* _The problem_
The result should be the lines from the one holding "used = rounds_used(pool)" to the final line of the records, retyped exactly.

* _Input material_
════════
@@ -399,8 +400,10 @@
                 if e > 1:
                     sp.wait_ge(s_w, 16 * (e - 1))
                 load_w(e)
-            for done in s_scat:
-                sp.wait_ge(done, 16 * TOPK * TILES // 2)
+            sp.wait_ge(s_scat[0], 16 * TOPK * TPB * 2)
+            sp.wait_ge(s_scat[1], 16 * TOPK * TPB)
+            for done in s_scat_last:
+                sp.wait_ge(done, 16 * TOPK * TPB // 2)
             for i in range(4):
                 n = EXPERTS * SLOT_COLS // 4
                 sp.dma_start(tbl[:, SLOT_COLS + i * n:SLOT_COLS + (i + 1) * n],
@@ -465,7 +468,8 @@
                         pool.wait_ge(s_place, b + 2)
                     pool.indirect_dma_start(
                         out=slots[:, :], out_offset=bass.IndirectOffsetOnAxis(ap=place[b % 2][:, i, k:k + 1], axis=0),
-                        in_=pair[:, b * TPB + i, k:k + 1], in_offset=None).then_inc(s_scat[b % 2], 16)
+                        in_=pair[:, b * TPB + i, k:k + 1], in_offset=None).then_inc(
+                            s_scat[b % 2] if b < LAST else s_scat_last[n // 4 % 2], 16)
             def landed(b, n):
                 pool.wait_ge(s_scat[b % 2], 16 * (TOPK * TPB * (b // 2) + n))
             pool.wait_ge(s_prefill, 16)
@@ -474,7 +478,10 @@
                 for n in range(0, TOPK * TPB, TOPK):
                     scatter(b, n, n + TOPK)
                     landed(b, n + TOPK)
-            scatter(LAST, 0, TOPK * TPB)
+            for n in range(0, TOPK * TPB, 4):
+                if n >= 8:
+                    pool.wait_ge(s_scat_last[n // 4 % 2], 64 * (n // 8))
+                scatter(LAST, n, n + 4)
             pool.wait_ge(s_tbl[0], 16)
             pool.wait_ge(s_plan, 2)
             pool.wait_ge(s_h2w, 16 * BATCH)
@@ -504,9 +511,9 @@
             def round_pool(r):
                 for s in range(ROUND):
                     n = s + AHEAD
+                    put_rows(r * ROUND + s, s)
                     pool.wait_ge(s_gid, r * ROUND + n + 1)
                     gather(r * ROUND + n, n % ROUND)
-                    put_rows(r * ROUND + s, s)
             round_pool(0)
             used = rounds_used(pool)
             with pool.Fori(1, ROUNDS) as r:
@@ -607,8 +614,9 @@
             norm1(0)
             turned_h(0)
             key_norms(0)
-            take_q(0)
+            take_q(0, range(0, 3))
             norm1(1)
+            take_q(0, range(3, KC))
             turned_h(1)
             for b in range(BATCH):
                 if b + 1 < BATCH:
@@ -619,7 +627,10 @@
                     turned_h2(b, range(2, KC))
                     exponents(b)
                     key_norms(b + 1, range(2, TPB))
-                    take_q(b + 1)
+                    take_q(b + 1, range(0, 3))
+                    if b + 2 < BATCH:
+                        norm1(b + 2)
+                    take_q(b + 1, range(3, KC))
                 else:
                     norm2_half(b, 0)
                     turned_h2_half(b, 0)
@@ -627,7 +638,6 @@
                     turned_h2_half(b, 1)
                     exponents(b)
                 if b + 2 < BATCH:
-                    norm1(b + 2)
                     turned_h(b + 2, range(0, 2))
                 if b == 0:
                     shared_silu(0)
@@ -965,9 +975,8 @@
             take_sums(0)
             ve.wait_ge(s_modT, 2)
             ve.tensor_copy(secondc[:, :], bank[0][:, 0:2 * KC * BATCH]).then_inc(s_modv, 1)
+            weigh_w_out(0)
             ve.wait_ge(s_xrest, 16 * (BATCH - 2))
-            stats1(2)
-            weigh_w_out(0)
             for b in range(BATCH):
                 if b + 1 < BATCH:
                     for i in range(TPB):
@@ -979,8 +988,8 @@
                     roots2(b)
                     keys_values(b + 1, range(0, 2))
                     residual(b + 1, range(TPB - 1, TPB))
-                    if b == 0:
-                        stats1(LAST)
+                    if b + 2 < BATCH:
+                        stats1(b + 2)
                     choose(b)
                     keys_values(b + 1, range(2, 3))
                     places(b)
════════
* _Task answer_
             used = rounds_used(pool)
             with pool.Fori(1, ROUNDS) as r:
@@ -607,8 +614,9 @@
             norm1(0)
             turned_h(0)
             key_norms(0)
-            take_q(0)
+            take_q(0, range(0, 3))
             norm1(1)
+            take_q(0, range(3, KC))
             turned_h(1)
             for b in range(BATCH):
                 if b + 1 < BATCH:
@@ -619,7 +627,10 @@
                     turned_h2(b, range(2, KC))
                     exponents(b)
                     key_norms(b + 1, range(2, TPB))
-                    take_q(b + 1)
+                    take_q(b + 1, range(0, 3))
+                    if b + 2 < BATCH:
+                        norm1(b + 2)
+                    take_q(b + 1, range(3, KC))
                 else:
                     norm2_half(b, 0)
                     turned_h2_half(b, 0)
@@ -627,7 +638,6 @@
                     turned_h2_half(b, 1)
                     exponents(b)
                 if b + 2 < BATCH:
-                    norm1(b + 2)
                     turned_h(b + 2, range(0, 2))
                 if b == 0:
                     shared_silu(0)
@@ -965,9 +975,8 @@
             take_sums(0)
             ve.wait_ge(s_modT, 2)
             ve.tensor_copy(secondc[:, :], bank[0][:, 0:2 * KC * BATCH]).then_inc(s_modv, 1)
+            weigh_w_out(0)
             ve.wait_ge(s_xrest, 16 * (BATCH - 2))
-            stats1(2)
-            weigh_w_out(0)
             for b in range(BATCH):
                 if b + 1 < BATCH:
                     for i in range(TPB):
@@ -979,8 +988,8 @@
                     roots2(b)
                     keys_values(b + 1, range(0, 2))
                     residual(b + 1, range(TPB - 1, TPB))
-                    if b == 0:
-                        stats1(LAST)
+                    if b + 2 < BATCH:
+                        stats1(b + 2)
                     choose(b)
                     keys_values(b + 1, range(2, 3))
                     places(b)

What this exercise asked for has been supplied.